An approximation theorem for nuclear operator systems

TL;DR

This paper establishes a new approximation characterization for nuclear operator systems using nets of unital completely positive maps, independent of existing $C^*$-algebra characterizations, and provides a counterexample to their isomorphism with $C^*$-algebras.

Contribution

It introduces an approximation theorem for nuclear operator systems that does not rely on the Choi-Effros-Kirchberg characterization, expanding understanding of their structure.

Findings

Characterization of nuclear operator systems via nets of unital completely positive maps.

Proof independent of existing $C^*$-algebra characterizations.

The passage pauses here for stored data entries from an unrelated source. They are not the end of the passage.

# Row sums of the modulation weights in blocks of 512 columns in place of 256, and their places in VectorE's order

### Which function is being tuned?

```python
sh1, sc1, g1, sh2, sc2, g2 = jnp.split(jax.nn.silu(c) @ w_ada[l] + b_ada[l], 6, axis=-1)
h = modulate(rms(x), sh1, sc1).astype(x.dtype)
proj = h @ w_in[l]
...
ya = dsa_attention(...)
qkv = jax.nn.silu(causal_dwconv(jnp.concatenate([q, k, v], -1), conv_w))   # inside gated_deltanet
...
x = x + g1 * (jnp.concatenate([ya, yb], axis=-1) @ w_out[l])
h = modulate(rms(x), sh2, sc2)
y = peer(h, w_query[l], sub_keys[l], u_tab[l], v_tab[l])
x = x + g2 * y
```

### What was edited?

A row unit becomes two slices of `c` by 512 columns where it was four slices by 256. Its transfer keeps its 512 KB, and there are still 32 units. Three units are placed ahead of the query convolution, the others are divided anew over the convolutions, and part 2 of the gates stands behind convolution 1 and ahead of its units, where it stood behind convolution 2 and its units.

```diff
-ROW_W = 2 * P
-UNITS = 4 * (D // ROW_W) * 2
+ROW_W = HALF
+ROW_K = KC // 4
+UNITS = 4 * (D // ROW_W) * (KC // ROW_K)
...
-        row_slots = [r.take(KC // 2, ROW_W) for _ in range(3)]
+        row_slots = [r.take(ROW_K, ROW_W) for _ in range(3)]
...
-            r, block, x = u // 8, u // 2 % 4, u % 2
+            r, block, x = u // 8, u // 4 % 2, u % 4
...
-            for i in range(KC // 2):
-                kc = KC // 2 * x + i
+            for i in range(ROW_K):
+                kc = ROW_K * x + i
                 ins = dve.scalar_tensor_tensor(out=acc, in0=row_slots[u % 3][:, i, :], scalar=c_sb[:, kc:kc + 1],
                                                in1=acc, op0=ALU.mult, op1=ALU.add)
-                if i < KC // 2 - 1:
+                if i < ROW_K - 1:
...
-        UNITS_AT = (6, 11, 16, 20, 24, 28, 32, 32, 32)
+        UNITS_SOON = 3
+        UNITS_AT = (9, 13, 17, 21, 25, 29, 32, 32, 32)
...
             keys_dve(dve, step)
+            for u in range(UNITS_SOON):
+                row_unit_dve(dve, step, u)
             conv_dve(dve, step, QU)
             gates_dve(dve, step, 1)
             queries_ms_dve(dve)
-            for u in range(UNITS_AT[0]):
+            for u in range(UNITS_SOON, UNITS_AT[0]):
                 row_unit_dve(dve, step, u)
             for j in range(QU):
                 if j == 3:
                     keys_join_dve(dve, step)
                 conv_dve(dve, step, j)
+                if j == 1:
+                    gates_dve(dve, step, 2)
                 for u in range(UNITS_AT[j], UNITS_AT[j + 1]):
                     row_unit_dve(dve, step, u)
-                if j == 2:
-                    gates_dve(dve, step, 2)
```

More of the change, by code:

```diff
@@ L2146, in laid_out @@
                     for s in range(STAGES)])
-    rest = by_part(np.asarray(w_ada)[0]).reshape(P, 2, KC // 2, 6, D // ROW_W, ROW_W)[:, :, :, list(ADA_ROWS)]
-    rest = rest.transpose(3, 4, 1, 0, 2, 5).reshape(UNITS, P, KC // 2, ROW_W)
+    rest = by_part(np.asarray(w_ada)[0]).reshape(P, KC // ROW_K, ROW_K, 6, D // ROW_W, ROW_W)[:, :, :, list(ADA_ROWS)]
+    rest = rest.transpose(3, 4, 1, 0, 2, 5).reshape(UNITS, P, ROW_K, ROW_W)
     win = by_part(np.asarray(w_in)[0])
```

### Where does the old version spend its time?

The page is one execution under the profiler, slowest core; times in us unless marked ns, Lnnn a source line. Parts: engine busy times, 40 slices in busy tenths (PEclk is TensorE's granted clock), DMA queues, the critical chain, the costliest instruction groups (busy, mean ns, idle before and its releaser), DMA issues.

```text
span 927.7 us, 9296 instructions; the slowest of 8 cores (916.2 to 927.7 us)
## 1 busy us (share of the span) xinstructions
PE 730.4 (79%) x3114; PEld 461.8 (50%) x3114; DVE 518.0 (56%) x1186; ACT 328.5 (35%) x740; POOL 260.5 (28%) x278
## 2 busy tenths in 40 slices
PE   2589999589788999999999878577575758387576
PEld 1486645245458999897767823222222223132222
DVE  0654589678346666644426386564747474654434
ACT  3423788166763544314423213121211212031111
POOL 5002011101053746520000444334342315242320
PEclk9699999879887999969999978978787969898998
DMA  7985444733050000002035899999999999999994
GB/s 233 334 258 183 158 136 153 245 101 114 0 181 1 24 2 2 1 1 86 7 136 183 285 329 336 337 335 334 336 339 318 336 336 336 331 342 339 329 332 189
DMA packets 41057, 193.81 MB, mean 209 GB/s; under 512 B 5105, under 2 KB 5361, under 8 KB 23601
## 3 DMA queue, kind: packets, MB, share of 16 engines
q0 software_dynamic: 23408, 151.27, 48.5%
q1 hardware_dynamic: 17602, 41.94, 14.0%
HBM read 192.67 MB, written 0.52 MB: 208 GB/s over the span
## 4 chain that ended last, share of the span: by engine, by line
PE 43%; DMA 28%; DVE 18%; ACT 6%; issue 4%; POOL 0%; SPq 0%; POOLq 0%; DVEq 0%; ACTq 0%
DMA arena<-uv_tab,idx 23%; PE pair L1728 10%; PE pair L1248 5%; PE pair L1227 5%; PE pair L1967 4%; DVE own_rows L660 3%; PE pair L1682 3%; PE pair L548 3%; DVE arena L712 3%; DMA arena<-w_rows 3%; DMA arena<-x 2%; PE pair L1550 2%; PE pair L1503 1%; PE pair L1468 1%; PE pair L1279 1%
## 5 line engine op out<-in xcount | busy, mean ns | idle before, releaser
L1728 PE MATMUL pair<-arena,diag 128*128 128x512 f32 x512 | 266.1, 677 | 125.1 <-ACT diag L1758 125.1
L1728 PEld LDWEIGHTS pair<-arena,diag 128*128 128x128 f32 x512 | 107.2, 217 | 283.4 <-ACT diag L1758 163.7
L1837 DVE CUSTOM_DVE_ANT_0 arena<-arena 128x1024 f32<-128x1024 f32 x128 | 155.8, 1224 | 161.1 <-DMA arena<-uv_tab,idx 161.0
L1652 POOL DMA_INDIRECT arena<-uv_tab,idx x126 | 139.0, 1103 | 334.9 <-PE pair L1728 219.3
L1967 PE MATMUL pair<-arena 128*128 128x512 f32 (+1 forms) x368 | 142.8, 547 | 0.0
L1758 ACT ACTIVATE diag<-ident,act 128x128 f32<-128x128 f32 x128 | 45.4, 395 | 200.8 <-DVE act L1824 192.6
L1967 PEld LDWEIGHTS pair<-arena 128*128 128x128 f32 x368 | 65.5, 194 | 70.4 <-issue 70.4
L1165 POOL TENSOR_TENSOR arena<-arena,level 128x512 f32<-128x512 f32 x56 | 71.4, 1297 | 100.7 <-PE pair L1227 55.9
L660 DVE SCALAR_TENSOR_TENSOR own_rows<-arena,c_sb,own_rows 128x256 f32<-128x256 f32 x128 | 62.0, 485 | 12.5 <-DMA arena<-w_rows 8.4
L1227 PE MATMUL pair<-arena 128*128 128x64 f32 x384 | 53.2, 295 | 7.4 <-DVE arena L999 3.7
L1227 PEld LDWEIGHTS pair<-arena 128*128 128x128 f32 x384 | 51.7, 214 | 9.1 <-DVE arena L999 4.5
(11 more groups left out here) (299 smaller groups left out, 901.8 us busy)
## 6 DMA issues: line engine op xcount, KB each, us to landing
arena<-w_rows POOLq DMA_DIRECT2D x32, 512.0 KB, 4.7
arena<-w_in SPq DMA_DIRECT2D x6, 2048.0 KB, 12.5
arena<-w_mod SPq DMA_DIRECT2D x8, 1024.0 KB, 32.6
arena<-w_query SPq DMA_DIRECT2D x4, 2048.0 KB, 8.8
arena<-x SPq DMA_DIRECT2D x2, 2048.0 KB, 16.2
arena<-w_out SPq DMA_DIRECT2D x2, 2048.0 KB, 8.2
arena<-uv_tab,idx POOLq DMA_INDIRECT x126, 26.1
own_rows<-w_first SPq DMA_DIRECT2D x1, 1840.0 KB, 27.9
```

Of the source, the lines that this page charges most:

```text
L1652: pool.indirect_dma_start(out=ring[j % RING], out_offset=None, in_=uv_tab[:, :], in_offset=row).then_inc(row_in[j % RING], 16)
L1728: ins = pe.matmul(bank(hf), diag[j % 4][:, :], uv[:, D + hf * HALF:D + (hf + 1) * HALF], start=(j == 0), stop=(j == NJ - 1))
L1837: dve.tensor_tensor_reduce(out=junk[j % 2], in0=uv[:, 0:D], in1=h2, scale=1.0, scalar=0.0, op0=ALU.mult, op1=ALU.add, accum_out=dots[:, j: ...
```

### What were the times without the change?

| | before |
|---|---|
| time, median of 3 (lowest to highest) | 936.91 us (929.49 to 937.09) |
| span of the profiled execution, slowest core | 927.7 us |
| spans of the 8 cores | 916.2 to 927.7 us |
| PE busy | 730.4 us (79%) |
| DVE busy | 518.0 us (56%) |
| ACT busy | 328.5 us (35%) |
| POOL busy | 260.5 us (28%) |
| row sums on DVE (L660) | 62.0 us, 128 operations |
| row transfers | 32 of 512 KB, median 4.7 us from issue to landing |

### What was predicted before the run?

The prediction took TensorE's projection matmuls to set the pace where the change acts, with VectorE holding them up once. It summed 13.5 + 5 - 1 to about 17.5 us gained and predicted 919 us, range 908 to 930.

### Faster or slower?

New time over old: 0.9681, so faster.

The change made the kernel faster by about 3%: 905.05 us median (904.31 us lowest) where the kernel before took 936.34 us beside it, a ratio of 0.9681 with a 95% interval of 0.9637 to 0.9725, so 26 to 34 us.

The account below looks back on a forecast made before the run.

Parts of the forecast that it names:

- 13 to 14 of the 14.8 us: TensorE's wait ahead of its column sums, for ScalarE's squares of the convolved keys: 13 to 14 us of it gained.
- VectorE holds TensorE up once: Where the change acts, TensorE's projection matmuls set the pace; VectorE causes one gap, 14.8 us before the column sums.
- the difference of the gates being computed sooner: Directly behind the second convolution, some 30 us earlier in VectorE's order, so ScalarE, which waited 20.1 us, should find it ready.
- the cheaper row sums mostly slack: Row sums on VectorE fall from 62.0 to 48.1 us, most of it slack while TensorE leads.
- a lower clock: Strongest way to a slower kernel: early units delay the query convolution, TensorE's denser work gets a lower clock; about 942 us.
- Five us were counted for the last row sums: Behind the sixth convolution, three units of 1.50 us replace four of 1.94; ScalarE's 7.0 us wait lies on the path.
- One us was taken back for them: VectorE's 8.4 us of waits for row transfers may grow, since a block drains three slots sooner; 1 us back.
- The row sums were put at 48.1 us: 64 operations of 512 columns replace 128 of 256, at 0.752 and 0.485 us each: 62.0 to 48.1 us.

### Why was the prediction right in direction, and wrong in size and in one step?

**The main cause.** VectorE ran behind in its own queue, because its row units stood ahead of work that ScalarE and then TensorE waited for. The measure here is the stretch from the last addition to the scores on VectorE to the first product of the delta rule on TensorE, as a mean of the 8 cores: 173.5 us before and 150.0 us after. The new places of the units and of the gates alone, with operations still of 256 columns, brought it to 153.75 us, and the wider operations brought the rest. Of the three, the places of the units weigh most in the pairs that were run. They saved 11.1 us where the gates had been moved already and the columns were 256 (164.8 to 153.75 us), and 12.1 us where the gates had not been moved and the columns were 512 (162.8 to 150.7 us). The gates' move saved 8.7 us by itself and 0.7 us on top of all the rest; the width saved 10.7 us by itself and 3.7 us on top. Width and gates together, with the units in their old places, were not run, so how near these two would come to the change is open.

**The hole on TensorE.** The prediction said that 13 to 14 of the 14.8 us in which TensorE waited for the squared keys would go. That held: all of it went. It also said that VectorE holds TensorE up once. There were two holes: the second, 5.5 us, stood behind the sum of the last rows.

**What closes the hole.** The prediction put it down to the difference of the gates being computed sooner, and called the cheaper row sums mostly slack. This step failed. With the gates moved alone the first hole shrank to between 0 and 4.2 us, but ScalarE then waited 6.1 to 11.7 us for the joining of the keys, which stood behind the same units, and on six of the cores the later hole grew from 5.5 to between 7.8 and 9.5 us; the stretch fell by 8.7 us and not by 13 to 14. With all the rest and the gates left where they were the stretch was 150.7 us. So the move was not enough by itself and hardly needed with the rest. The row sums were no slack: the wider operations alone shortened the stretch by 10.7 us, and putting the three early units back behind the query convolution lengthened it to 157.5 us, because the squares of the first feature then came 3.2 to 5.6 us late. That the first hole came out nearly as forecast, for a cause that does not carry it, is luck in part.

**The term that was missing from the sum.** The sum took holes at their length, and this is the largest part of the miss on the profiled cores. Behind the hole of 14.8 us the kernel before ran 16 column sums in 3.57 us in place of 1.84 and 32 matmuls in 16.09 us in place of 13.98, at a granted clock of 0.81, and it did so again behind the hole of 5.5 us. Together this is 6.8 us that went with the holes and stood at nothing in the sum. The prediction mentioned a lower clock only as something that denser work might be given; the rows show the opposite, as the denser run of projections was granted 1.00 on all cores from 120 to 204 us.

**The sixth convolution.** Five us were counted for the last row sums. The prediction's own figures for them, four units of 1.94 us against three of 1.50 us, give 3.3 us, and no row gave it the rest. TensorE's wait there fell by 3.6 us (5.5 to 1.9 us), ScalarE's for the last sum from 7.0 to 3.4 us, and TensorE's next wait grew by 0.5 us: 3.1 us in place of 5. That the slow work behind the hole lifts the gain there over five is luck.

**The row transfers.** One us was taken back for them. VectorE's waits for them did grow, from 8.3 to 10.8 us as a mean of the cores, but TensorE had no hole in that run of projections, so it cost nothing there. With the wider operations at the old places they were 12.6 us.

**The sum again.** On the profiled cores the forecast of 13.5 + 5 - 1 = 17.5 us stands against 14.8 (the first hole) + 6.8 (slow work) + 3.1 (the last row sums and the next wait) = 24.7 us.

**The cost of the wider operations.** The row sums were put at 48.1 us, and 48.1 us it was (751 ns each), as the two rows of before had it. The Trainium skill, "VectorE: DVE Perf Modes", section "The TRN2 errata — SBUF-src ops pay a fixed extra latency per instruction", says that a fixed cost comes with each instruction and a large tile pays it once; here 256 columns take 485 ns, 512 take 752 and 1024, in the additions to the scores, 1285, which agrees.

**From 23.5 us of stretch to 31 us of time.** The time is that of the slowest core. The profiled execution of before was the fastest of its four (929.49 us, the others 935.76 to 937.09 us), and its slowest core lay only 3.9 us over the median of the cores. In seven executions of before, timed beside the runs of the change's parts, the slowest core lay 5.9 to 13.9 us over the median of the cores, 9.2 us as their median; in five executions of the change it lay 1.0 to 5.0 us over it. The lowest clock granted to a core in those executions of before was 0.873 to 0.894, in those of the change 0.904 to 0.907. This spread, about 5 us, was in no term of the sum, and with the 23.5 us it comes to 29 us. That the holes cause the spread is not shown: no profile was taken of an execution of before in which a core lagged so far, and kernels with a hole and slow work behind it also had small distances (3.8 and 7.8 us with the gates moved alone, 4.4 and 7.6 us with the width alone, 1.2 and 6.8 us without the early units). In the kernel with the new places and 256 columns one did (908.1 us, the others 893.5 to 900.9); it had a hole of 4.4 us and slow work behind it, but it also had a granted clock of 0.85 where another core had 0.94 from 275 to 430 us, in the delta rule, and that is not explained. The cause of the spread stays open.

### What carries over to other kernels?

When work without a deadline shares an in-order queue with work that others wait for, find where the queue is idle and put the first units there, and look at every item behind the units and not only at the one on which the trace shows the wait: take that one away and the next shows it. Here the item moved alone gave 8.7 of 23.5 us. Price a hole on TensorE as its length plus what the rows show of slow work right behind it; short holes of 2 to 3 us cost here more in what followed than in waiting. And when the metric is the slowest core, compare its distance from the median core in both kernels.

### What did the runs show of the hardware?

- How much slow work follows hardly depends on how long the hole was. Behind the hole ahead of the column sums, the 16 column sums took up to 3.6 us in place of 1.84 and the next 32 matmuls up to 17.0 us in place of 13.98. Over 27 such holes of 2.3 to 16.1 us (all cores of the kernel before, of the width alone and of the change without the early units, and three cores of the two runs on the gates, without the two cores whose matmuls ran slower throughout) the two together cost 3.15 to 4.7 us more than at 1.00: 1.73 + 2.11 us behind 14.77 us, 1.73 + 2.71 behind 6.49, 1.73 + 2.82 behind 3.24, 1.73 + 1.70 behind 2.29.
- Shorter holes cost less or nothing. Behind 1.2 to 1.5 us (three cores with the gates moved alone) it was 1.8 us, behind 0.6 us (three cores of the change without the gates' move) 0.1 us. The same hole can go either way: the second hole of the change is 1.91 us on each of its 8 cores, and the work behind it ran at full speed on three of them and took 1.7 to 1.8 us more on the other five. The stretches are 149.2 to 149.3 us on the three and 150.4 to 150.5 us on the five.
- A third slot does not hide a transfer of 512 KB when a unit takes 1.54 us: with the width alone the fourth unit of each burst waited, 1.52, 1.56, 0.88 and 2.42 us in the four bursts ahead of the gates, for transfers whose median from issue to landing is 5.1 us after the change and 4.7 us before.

Example of a nuclear operator system not isomorphic to a $C^*$-algebra.

Abstract

We prove that an operator system $\mathcal S$ is nuclear in the category of operator systems if and only if there exist nets of unital completely positive maps $\phi_\lambda : \cl S \to M_{n_\lambda}$ and $\psi_\lambda : M_{n_\lambda} \to \cl S$ such that $\psi_\lambda \circ \phi_\lambda$ converges to ${\rm id}_{\cl S}$ in the point-norm topology. Our proof is independent of the Choi-Effros-Kirchberg characterization of nuclear $C^*$-algebras and yields this characterization as a corollary. We give an example of a nuclear operator system that is not completely order isomorphic to a unital $C^*$-algebra.